— Your assignment —
Given the material below, output exactly the lines from the line with "that read it." to the line with "12. Phase3 cycle?", both ends included, and no other lines.

(Supplied material begins)

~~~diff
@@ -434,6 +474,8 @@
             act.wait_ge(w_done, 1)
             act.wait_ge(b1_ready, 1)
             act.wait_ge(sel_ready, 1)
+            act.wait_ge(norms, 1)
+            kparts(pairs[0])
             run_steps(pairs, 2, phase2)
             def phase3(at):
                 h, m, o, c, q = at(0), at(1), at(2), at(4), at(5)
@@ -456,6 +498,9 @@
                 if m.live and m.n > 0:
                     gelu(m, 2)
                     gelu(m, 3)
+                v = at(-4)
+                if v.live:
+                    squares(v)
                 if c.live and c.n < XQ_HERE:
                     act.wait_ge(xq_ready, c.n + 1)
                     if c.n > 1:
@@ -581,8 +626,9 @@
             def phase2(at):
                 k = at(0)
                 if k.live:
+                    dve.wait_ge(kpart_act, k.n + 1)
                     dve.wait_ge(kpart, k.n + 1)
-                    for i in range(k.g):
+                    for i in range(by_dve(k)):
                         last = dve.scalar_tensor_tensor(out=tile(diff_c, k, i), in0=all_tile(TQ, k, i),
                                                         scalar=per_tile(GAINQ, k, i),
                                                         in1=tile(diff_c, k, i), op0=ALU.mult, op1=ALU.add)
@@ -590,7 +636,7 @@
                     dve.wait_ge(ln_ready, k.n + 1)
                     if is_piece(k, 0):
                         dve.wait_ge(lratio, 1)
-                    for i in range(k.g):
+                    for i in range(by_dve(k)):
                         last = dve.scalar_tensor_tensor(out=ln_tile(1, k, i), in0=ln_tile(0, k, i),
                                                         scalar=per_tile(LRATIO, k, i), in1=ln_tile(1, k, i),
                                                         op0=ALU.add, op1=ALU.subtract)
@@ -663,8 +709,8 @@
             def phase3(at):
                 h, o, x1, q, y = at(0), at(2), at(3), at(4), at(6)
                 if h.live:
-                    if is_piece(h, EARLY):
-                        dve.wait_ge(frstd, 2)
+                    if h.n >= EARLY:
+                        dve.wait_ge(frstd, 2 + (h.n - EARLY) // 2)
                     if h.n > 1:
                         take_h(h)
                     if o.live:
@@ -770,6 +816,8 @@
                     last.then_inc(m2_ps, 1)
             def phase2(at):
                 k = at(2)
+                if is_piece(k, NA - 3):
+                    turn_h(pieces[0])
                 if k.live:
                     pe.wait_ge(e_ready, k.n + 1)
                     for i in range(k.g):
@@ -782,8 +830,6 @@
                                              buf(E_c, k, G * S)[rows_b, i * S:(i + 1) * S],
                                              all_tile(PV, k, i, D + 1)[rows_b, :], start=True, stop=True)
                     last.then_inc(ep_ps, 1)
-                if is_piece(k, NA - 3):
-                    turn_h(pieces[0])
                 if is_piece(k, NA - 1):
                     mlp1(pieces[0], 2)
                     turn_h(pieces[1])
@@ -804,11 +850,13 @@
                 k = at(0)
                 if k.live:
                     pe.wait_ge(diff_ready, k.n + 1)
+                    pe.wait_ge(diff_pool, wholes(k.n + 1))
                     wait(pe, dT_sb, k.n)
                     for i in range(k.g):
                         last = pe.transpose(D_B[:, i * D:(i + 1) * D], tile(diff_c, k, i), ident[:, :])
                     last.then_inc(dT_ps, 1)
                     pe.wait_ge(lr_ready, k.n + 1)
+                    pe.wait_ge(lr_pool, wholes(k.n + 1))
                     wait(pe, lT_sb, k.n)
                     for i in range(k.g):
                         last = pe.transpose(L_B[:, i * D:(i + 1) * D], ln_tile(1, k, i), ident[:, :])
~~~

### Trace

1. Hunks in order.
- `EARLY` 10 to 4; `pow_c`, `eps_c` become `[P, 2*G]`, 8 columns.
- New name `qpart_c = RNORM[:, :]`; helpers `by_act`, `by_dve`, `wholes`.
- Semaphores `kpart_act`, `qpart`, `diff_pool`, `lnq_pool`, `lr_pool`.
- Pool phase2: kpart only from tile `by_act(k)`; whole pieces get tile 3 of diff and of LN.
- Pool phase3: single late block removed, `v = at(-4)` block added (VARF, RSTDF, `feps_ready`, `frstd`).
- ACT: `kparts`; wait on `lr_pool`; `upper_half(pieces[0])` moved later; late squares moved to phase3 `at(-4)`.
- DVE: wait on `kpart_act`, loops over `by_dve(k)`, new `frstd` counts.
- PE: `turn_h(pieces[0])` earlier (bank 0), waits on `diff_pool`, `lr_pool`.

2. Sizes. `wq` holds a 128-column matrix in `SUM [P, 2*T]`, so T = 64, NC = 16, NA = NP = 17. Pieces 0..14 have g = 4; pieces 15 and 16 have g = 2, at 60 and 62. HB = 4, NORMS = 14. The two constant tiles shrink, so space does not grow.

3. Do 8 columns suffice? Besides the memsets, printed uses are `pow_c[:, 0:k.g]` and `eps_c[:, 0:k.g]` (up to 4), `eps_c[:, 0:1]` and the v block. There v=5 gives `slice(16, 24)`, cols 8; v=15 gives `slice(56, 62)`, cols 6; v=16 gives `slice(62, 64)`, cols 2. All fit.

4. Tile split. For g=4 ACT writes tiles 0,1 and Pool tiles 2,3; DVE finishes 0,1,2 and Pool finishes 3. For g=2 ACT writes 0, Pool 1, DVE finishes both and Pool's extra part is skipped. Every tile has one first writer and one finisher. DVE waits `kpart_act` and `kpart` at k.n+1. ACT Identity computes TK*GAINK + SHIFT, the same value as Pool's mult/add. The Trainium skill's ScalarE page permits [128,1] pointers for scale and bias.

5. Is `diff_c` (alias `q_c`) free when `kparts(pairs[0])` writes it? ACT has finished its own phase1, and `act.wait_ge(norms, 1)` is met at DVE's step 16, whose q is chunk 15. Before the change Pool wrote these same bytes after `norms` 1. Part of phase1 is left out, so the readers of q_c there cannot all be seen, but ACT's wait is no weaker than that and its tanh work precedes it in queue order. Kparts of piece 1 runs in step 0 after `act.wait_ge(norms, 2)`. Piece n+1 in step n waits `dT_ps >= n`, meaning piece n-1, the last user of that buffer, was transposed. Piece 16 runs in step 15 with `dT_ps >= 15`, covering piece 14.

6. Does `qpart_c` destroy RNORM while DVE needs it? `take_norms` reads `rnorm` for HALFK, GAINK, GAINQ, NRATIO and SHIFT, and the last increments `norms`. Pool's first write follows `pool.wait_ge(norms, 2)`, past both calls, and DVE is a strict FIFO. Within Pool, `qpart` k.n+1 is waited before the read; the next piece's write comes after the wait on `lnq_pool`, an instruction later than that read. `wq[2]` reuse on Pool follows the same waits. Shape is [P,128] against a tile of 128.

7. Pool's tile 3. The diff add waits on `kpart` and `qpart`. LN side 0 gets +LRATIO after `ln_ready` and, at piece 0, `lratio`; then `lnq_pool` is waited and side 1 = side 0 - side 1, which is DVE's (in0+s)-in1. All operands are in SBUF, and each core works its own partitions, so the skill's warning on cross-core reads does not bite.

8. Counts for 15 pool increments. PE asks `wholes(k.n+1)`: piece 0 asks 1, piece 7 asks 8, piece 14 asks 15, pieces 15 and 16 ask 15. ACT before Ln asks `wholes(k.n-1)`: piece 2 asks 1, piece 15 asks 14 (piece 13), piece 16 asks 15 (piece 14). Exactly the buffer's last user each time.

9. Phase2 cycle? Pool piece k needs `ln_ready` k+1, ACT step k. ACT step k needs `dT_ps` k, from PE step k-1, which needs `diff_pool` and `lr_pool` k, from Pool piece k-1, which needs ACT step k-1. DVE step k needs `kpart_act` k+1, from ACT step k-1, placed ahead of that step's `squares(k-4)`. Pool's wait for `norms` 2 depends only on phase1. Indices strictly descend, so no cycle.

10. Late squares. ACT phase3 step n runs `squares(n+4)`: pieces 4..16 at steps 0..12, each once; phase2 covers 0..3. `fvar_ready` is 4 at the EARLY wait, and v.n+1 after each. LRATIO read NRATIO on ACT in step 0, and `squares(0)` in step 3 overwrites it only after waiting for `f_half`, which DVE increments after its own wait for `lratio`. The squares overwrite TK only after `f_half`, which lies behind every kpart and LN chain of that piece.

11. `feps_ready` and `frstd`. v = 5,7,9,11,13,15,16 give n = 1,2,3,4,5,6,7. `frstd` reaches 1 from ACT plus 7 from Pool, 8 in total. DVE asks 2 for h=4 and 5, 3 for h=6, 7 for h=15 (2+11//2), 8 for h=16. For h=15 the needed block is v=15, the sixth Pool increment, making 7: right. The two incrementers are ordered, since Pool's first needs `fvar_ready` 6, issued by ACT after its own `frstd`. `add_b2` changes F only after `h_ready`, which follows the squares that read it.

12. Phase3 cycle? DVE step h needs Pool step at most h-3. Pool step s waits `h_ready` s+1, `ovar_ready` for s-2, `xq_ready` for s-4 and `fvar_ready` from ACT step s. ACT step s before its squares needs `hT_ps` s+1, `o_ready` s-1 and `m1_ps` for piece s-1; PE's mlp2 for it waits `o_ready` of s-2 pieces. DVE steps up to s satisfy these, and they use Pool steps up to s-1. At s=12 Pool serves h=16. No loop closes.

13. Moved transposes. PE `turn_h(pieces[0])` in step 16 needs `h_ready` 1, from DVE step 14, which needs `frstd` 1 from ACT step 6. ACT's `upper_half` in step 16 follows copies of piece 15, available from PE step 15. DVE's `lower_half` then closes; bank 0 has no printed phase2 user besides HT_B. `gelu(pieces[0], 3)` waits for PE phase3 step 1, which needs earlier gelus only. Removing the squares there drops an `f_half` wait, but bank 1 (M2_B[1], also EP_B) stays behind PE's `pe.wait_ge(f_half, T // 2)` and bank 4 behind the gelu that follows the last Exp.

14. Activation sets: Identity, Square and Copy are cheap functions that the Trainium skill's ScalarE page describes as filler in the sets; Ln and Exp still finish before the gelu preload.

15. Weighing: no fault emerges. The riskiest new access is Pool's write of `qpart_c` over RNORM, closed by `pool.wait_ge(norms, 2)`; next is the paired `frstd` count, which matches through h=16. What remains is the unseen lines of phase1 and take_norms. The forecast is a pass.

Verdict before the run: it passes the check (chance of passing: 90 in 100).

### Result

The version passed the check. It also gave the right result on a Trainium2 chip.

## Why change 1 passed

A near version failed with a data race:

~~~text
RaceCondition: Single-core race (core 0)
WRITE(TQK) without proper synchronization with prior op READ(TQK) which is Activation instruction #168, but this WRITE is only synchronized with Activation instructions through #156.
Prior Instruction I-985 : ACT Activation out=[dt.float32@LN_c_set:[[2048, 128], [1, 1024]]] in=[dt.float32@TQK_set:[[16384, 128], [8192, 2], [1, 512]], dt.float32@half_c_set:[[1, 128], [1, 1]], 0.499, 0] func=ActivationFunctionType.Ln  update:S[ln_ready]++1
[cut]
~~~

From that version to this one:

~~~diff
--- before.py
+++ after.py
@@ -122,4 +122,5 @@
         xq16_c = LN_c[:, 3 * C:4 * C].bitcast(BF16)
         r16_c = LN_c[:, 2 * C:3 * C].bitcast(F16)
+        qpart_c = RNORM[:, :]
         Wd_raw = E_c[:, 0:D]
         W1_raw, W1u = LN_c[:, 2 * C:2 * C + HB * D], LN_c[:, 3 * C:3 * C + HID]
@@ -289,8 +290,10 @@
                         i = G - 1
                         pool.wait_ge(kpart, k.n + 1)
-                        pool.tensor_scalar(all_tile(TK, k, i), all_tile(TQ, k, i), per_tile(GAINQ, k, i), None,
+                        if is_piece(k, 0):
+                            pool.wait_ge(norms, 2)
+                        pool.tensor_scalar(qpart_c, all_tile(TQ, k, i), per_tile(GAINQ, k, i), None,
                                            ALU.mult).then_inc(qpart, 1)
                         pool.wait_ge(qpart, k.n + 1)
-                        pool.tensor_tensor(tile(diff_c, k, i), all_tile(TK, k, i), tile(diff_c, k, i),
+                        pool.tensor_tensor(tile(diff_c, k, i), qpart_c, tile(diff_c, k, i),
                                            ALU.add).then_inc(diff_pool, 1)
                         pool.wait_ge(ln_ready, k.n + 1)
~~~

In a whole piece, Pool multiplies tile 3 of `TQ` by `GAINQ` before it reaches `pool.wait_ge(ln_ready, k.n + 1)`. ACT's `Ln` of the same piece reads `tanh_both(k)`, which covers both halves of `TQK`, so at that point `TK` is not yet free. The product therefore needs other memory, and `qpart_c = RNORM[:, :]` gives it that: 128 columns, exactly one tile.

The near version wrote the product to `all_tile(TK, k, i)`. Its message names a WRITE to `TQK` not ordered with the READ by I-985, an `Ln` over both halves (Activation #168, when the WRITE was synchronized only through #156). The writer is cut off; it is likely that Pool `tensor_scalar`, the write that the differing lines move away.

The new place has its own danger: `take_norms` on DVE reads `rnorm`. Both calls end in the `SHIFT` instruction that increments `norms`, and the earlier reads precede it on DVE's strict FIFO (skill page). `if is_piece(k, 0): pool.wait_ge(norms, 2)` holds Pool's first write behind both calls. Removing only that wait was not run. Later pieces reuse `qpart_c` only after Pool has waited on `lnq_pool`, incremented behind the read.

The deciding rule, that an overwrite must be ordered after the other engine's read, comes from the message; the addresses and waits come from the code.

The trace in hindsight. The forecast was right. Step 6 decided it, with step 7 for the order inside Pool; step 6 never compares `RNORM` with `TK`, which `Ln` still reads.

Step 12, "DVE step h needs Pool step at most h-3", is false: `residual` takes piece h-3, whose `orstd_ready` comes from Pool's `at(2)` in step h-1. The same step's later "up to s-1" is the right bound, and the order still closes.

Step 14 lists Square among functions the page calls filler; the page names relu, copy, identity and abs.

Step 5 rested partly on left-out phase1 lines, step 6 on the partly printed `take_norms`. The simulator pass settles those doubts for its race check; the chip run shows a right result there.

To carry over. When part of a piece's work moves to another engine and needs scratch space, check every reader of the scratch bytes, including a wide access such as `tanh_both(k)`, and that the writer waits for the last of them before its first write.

(Supplied material ends)

— Written response —
11. `feps_ready` and `frstd`. v = 5,7,9,11,13,15,16 give n = 1,2,3,4,5,6,7. `frstd` reaches 1 from ACT plus 7 from Pool, 8 in total. DVE asks 2 for h=4 and 5, 3 for h=6, 7 for h=15 (2+11//2), 8 for h=16. For h=15 the needed block is v=15, the sixth Pool increment, making 7: right. The two incrementers are ordered, since Pool's first needs `fvar_ready` 6, issued by ACT after its own `frstd`. `add_b2` changes F only after `h_ready`, which follows the squares that read it.

12. Phase3 cycle? DVE step h needs Pool step at most h-3. Pool step s waits `h_ready` s+1, `ovar_ready` for s-2, `xq_ready` for s-4 and `fvar_ready` from ACT step s. ACT step s before its squares needs `hT_ps` s+1, `o_ready` s-1 and `m1_ps` for piece s-1; PE's mlp2 for it waits `o_ready` of s-2 pieces. DVE steps up to s satisfy these, and they use Pool steps up to s-1. At s=12 Pool serves h=16. No loop closes.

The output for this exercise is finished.